VARIATIONS IN THE SIZE AND SULFATION OF HEPARIN MODULATE THE EFFECT OF HEPARIN ON THE BINDING OF VEGF(165) TO ITS RECEPTORS

The binding of the 165 amino-acid form of vascular endothelial growth factor (VEGF(165)) to the VEGF receptors of vascular endothelial cells was potentiated by heparin and heparan-sulfate, but not by other glycosaminoglycans. Heparin fragments of 16-18 sugar units inhibited the binding of I-125-VEGF(165) to VEGF receptors, while fragments larger than 22 sugar units potentiated the binding. Over-sulfated heparin was a better potentiator of I-125-VEGF(165) binding than native heparin. O-desulfated and N-desulfated heparins potentiated the binding to a lesser extent than native heparin. Heparin and N-desulfated heparin efficiently inhibited the binding of I-125-VEGF(165) to alpha 2-macroglobulin, but surprisingly, O-desulfated heparin was an ineffective inhibitor.
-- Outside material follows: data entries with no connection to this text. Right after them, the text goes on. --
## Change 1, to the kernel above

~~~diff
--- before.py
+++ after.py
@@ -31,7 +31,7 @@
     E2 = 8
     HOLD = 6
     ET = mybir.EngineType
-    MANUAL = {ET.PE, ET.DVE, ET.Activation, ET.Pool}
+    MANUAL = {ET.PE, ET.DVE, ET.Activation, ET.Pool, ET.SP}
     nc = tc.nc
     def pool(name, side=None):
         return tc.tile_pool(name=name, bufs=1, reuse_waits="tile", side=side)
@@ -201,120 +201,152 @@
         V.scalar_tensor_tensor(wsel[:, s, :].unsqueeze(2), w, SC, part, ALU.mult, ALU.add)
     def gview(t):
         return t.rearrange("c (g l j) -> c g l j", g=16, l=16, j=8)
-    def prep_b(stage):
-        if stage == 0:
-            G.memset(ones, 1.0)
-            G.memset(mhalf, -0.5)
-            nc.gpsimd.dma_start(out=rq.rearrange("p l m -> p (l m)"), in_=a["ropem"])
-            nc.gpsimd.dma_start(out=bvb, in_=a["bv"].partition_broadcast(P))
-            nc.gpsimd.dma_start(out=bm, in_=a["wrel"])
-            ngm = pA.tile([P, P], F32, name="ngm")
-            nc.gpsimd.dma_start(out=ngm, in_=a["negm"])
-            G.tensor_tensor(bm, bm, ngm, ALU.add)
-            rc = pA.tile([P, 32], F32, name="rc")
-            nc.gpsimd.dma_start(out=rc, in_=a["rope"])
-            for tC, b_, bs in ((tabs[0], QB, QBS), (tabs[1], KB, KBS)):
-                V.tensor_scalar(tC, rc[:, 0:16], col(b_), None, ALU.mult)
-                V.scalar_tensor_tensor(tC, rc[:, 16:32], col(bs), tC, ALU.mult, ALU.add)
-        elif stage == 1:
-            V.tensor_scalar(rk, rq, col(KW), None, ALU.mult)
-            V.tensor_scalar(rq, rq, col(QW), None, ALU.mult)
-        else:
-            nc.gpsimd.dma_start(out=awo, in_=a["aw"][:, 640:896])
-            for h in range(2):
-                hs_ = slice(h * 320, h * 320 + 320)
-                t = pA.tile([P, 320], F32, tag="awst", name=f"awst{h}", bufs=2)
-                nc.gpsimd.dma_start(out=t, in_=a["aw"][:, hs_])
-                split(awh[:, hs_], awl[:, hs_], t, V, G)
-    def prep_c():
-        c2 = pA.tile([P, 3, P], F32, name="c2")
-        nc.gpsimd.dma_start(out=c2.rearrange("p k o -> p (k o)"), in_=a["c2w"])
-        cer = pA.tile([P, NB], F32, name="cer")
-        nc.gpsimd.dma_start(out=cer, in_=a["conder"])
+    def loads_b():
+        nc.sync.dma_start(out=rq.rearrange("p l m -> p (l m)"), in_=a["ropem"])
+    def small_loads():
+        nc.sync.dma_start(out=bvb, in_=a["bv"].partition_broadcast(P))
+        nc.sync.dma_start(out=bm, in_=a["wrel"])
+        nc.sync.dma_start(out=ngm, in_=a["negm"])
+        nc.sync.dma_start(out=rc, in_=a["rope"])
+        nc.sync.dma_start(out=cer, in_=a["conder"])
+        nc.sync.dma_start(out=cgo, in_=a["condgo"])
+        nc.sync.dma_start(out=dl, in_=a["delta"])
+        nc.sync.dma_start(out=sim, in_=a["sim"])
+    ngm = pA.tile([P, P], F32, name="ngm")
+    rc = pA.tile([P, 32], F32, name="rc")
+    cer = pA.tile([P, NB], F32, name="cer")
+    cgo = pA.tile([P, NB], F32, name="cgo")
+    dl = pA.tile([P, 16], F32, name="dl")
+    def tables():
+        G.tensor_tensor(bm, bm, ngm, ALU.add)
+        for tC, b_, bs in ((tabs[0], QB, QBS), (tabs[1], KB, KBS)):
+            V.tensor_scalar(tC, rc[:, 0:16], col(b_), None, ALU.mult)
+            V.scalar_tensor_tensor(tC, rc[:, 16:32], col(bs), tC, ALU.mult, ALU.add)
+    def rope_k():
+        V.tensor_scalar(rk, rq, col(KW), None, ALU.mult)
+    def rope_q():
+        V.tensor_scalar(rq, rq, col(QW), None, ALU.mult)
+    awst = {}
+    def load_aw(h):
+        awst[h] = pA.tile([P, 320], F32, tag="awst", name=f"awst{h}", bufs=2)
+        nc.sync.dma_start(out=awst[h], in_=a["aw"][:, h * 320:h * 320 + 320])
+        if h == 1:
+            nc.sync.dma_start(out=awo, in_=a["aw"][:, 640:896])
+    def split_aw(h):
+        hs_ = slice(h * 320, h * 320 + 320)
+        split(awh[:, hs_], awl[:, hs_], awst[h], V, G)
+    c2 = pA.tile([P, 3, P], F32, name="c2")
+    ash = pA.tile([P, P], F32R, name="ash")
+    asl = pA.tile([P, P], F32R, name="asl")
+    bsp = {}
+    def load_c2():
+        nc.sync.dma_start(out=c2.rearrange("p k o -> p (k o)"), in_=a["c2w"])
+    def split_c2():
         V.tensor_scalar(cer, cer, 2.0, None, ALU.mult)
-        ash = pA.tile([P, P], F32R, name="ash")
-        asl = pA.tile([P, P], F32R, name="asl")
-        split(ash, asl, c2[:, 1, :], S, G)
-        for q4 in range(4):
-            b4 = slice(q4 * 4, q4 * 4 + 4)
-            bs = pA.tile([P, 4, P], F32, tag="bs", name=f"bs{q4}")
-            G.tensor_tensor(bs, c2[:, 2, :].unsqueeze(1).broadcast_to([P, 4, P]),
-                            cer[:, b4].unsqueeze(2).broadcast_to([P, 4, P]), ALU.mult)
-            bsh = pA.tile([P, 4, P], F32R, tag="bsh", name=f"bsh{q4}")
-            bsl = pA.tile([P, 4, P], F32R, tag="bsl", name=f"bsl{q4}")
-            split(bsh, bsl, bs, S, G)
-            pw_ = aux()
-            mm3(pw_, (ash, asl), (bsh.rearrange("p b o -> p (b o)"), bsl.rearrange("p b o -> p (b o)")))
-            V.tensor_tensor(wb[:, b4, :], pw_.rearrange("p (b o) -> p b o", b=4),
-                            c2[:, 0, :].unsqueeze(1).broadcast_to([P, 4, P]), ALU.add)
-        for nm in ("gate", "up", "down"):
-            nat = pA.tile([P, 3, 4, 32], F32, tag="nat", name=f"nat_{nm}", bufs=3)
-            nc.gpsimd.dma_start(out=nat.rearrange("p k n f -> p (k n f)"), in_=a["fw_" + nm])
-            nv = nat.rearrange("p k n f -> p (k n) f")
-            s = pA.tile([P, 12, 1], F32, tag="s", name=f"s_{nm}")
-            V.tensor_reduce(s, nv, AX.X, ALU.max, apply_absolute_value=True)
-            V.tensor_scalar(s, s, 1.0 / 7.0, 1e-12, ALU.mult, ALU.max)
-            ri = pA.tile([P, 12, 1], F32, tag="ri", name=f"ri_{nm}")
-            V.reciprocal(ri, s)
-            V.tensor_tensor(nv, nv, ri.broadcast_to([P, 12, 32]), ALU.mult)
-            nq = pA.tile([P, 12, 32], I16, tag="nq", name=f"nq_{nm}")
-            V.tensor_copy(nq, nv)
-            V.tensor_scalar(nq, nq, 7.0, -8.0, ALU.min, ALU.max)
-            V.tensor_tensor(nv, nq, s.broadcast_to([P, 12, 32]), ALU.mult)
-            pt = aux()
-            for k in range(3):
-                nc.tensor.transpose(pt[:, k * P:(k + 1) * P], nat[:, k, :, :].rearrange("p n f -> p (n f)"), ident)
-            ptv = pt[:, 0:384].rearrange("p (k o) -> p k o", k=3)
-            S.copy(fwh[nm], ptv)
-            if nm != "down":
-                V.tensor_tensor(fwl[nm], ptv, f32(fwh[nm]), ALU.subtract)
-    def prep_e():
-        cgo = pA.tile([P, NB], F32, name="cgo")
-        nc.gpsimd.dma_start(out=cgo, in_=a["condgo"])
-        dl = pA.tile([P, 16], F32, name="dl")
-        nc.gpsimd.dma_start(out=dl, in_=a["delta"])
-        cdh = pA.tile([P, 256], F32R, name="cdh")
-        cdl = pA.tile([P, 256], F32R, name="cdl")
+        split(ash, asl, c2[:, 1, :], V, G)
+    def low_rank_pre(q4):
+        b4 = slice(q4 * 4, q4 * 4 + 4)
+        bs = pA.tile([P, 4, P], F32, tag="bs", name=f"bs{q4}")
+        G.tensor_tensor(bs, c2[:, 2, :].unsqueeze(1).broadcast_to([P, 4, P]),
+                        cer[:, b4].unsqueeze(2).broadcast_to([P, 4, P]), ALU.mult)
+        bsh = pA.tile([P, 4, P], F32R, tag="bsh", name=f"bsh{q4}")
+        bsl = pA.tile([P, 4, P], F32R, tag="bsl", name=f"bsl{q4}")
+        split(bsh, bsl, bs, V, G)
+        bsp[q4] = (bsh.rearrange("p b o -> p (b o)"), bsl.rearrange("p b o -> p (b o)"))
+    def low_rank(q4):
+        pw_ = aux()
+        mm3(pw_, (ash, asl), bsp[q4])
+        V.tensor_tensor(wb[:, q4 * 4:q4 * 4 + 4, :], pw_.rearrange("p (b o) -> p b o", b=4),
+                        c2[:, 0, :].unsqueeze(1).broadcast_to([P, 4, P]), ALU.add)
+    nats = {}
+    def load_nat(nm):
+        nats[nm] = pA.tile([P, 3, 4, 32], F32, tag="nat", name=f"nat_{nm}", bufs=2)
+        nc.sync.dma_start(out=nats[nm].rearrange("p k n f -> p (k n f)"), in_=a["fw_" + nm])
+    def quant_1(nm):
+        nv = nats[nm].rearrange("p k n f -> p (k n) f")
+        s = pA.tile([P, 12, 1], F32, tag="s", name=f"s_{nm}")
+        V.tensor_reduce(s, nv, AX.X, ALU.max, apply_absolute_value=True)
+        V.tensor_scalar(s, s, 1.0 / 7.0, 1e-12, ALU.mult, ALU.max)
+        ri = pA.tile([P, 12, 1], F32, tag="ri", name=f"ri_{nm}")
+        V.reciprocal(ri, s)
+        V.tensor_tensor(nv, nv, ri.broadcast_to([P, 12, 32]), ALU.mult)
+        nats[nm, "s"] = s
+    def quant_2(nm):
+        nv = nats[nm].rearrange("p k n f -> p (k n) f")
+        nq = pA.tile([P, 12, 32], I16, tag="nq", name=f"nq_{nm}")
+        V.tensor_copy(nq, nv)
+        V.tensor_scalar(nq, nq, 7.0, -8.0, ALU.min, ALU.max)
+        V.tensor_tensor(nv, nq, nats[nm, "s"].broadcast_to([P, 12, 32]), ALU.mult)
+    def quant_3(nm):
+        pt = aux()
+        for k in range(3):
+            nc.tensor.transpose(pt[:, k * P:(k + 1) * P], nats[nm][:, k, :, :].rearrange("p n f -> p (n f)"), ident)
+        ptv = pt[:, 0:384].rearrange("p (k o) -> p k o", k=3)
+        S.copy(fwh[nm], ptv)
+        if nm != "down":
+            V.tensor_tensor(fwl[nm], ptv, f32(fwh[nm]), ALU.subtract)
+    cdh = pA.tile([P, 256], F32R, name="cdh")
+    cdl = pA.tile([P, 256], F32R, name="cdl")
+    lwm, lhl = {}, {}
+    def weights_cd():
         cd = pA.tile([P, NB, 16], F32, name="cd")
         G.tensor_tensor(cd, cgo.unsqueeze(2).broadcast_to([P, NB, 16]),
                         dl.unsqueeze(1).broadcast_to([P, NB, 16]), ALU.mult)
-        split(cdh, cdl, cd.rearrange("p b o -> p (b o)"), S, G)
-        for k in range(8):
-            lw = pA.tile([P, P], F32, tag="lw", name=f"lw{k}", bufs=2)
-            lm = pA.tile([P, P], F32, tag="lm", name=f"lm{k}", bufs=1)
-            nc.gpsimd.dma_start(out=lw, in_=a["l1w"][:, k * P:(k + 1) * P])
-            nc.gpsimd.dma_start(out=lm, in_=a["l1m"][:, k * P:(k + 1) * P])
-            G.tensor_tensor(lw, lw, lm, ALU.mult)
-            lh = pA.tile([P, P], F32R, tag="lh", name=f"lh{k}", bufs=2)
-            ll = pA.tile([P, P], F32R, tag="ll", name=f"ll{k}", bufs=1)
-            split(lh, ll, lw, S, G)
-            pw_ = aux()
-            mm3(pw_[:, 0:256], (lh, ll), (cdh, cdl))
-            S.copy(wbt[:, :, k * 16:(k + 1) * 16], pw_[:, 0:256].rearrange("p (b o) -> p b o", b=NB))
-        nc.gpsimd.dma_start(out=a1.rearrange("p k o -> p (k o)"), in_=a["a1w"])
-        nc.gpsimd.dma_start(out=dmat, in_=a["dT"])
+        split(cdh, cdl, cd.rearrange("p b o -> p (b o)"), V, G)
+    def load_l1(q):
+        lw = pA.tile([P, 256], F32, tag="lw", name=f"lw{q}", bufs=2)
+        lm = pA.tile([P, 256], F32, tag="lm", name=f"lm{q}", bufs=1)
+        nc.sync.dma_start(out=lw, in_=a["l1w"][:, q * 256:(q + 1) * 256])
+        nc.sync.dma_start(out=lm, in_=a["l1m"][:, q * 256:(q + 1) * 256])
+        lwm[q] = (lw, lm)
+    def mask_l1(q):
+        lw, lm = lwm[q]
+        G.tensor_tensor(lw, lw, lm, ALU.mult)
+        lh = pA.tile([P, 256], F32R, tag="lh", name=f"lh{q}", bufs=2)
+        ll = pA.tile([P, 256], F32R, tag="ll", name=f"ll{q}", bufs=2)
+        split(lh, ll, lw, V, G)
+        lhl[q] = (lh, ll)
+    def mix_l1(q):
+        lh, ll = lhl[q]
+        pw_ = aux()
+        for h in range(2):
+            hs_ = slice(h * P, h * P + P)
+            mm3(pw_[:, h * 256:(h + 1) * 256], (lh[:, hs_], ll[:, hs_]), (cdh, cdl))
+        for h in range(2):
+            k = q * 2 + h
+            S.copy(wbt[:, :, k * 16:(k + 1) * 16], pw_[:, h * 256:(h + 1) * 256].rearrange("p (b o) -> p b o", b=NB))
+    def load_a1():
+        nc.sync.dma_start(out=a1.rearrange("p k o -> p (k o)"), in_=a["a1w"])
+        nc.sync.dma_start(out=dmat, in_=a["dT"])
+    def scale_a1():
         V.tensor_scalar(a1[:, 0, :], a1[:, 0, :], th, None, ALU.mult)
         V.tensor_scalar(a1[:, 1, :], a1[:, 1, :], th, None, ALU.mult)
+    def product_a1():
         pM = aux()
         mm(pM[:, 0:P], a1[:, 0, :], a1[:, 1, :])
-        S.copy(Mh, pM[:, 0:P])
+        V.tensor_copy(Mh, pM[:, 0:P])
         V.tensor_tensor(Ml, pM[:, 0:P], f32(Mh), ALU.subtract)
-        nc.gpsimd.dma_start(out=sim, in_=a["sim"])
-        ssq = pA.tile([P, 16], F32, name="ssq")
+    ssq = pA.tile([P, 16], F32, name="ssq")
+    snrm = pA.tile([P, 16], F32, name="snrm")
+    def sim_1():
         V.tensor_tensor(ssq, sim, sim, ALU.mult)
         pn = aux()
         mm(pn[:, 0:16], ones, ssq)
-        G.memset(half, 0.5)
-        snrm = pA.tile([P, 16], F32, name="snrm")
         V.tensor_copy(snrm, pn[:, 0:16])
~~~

Since alpha 2-macroglobulin does not bind heparin, it follows that VEGF(165) does not bind O-desulfated heparin efficiently. These results suggest that the mechanism by which heparin modulates the binding of VEGF(165) to the VEGF receptors may require an interaction with cell surface heparin binding molecules. (C) 1994 Academic Press, Inc.